Melissa Boxervice president of Adaptive Intelligent Applications at Oracle
Boxer: I think if you try to build something from scratch, you're really looking at longtime horizons; you're looking at expensive resources, like data scientists; and you're looking at a lot of trouble harnessing data -- even if you have great platforms, great collaboration tools.
I think what differentiates us on that dimension is it works, and we already have the built-in domain expertise in the applications. You can't just build models for the sake of building models. It has to apply to a use case; you have to work with a domain expert that can help guide you as to what works and doesn't work. You can have the most beautiful ROIC [return on invested capital] curves, but are they actually driving results in your business?
With Oracle's ability to harness third-party data signals, harness data from across the enterprise and incorporate that into the machine-driven outcome in real time, that's really important. That's what separates us from building your own or from the competition.

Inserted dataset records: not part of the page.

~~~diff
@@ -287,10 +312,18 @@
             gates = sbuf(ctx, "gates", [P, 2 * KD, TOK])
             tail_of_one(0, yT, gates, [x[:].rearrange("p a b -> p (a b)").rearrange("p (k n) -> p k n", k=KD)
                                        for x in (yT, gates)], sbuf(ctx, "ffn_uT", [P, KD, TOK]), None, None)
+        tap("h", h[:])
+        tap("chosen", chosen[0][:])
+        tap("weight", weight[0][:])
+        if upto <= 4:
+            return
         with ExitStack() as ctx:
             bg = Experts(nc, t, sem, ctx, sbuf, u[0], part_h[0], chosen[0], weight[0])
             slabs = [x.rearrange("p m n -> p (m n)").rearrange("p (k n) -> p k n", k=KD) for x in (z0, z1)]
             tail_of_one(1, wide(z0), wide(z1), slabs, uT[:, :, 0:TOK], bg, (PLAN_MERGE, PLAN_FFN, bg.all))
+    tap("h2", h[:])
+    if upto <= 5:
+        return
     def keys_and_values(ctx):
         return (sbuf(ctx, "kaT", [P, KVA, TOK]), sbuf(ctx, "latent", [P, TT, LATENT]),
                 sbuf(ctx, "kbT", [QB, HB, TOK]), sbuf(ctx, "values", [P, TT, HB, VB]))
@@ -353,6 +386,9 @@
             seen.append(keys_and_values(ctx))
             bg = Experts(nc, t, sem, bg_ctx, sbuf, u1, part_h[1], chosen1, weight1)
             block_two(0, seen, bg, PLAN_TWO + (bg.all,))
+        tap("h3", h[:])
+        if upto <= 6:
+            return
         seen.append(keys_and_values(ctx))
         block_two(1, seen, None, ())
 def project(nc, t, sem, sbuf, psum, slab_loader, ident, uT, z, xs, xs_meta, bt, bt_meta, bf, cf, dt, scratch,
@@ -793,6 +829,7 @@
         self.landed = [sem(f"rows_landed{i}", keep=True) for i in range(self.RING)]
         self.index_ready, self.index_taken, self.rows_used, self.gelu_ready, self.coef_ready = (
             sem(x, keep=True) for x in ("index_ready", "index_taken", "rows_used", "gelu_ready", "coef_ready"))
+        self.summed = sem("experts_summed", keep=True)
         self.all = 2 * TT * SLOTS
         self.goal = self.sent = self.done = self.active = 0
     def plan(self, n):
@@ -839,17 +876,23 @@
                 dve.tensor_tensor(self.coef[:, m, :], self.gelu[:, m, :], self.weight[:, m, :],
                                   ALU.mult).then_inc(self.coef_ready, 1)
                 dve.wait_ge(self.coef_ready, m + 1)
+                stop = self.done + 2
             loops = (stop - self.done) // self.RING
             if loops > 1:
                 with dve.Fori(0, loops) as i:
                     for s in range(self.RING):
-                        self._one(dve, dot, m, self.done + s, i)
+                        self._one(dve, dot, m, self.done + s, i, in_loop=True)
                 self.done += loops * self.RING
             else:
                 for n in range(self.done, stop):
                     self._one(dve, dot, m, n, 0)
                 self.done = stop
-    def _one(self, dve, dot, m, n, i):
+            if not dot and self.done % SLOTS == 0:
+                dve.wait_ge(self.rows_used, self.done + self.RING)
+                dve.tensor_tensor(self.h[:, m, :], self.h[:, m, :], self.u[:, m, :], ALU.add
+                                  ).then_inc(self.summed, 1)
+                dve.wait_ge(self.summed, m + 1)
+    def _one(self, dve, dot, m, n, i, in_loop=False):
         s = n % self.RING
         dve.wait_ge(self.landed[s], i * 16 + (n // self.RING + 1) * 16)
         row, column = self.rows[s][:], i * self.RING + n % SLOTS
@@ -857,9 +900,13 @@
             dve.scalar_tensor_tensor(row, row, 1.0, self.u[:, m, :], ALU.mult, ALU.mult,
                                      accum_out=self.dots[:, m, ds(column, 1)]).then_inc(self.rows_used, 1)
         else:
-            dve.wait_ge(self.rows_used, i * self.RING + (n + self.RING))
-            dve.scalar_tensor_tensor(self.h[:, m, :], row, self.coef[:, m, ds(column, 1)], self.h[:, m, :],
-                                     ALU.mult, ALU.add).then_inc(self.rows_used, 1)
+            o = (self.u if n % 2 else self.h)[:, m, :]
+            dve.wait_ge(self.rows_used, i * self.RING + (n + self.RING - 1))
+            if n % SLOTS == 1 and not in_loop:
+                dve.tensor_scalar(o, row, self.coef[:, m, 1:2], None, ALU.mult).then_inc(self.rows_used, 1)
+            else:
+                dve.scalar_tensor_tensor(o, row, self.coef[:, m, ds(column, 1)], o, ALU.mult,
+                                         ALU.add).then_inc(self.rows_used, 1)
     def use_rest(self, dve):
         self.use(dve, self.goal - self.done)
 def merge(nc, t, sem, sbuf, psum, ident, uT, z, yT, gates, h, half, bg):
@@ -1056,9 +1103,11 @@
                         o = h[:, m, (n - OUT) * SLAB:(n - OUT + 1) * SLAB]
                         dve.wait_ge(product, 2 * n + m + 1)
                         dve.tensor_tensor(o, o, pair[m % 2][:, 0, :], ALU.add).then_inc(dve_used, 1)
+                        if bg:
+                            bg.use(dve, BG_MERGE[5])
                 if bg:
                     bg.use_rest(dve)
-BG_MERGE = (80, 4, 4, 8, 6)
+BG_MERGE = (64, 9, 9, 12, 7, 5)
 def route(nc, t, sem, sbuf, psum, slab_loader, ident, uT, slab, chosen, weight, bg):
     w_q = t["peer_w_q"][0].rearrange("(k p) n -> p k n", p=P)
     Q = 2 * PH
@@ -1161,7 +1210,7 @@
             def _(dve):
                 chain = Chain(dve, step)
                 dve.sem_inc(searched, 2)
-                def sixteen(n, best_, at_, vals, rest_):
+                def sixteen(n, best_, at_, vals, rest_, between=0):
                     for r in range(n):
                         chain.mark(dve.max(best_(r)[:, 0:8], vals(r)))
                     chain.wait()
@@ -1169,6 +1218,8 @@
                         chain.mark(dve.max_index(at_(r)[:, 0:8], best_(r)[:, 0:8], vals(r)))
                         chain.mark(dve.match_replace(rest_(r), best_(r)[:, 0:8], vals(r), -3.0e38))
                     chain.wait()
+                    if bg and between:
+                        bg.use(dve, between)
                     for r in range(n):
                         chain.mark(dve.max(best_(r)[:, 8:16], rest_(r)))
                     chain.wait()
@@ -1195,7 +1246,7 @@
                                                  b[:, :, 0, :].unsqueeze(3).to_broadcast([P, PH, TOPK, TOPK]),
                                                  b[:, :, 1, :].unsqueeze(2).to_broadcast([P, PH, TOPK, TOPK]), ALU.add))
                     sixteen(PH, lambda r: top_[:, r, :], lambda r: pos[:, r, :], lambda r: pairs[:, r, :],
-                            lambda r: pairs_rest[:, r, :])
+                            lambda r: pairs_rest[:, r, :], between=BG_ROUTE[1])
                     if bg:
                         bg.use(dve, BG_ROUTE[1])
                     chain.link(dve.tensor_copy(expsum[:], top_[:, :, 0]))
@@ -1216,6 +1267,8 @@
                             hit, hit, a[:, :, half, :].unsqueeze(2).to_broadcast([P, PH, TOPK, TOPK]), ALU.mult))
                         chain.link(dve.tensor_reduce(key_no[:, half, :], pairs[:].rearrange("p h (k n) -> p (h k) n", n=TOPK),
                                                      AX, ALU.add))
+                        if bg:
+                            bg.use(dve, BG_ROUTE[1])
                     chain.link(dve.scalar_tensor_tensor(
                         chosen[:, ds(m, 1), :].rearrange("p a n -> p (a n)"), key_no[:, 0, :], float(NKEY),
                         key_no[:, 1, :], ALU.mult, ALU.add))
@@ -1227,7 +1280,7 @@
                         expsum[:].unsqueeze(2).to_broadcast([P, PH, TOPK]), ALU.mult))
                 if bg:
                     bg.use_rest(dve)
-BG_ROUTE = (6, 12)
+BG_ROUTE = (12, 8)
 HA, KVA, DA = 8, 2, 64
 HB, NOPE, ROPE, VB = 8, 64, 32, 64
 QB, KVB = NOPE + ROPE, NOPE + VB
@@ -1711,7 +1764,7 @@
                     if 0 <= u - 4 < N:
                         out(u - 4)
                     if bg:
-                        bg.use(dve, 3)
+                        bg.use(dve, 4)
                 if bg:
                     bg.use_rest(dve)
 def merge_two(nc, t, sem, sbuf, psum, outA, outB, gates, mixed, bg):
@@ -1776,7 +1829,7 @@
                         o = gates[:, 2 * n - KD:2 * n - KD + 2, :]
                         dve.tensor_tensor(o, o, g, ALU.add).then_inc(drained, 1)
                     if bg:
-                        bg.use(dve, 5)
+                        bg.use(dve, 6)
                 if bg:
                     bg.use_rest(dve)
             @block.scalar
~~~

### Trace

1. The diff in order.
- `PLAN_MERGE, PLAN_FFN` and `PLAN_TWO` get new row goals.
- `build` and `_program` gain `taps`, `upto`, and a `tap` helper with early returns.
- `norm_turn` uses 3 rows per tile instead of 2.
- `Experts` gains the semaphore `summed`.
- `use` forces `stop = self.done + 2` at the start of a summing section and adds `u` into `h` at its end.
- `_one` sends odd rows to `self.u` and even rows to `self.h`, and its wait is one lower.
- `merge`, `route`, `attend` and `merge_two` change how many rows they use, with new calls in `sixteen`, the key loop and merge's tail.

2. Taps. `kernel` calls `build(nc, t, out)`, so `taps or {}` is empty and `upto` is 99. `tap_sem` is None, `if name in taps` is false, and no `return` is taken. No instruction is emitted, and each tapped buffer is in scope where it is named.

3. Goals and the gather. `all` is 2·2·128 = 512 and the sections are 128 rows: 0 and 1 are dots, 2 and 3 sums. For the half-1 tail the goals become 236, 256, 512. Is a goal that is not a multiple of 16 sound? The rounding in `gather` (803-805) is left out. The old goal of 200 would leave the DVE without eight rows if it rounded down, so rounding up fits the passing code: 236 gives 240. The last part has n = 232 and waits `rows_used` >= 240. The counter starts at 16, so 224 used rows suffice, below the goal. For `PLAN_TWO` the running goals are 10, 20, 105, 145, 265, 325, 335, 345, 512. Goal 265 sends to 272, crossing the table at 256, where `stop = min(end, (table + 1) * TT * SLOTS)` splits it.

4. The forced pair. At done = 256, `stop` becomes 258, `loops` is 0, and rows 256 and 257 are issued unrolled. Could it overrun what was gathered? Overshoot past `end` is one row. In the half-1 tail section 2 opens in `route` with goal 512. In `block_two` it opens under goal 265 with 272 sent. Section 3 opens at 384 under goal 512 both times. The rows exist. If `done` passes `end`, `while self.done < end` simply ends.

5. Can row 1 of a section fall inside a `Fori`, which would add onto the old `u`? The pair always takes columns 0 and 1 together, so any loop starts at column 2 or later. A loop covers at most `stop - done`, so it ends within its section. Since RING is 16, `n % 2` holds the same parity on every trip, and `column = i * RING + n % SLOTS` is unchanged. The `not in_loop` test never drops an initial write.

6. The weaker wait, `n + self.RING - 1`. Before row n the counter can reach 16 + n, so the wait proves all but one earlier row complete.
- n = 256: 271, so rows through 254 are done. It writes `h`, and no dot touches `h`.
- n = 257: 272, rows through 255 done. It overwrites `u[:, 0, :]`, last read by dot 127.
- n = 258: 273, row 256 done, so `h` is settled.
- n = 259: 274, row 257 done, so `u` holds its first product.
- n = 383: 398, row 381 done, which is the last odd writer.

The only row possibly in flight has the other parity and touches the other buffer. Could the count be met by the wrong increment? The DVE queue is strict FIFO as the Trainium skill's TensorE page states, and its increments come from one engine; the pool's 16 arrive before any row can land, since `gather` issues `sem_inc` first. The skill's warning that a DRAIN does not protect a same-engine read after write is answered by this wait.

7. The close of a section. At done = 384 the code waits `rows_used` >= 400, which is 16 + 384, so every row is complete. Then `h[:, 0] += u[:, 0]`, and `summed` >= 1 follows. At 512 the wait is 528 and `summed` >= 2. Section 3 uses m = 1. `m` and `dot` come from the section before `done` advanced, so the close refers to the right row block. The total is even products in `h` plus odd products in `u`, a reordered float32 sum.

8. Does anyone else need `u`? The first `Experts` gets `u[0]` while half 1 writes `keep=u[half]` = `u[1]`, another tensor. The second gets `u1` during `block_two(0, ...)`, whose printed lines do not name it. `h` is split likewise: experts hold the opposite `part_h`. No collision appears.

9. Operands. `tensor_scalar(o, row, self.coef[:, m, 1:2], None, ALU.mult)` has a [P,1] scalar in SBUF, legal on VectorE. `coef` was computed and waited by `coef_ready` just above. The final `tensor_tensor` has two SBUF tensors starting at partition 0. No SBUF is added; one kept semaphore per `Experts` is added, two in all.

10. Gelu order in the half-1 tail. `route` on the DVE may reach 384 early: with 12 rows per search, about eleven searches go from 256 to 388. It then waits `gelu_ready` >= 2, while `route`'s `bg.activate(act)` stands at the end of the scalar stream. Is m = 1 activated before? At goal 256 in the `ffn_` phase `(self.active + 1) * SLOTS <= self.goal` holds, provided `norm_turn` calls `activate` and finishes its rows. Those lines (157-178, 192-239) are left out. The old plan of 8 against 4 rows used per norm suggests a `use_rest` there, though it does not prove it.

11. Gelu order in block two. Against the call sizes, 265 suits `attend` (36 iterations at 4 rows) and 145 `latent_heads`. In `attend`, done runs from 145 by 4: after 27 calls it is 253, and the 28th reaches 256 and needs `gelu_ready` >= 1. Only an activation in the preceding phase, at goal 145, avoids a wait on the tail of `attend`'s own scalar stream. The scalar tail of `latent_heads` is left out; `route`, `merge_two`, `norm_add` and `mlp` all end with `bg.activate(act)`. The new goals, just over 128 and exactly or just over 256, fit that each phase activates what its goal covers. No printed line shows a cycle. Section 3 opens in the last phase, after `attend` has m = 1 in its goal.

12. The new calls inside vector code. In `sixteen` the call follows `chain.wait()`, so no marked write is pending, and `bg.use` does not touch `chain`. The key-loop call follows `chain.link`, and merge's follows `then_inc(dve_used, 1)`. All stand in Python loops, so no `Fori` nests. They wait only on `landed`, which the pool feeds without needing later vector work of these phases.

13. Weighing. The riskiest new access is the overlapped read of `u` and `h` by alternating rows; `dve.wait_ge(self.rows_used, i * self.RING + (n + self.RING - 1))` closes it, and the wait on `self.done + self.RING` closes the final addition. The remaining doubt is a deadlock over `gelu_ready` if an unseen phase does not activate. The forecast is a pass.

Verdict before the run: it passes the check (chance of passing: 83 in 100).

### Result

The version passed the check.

As data becomes easier to access and easier to share, do you see a change in the Oracle AI Apps model?
Boxer: I don't think I foresee that right now. I think there's a lot of work to be done to even harness the data out there.
It's one thing to access commoditized data, but it's really about the proprietary signals, taking data and developing the right type of features and signals and investing in data lakes for these signals. That's a really hard thing to do, and I don't really see a lot of companies adopting that anytime soon. So, I think we will always have this data advantage.
What do you foresee for the future for Oracle adaptive intelligence, then?
Boxer: It's all about the new interfaces and new UX [user experience] paradigms that will change the way we work today, and that's all driven by these new model-driven applications. It's really going to change the way we work in a good way, I think, so we can leverage our skill sets to do things that should be manual for other areas where machine learning maybe isn't appropriate.
Not everything should be machine-learning-driven, but there is a large portion of enterprise apps that can be driven by that.
Editor's note: This interview has been edited for brevity and clarity.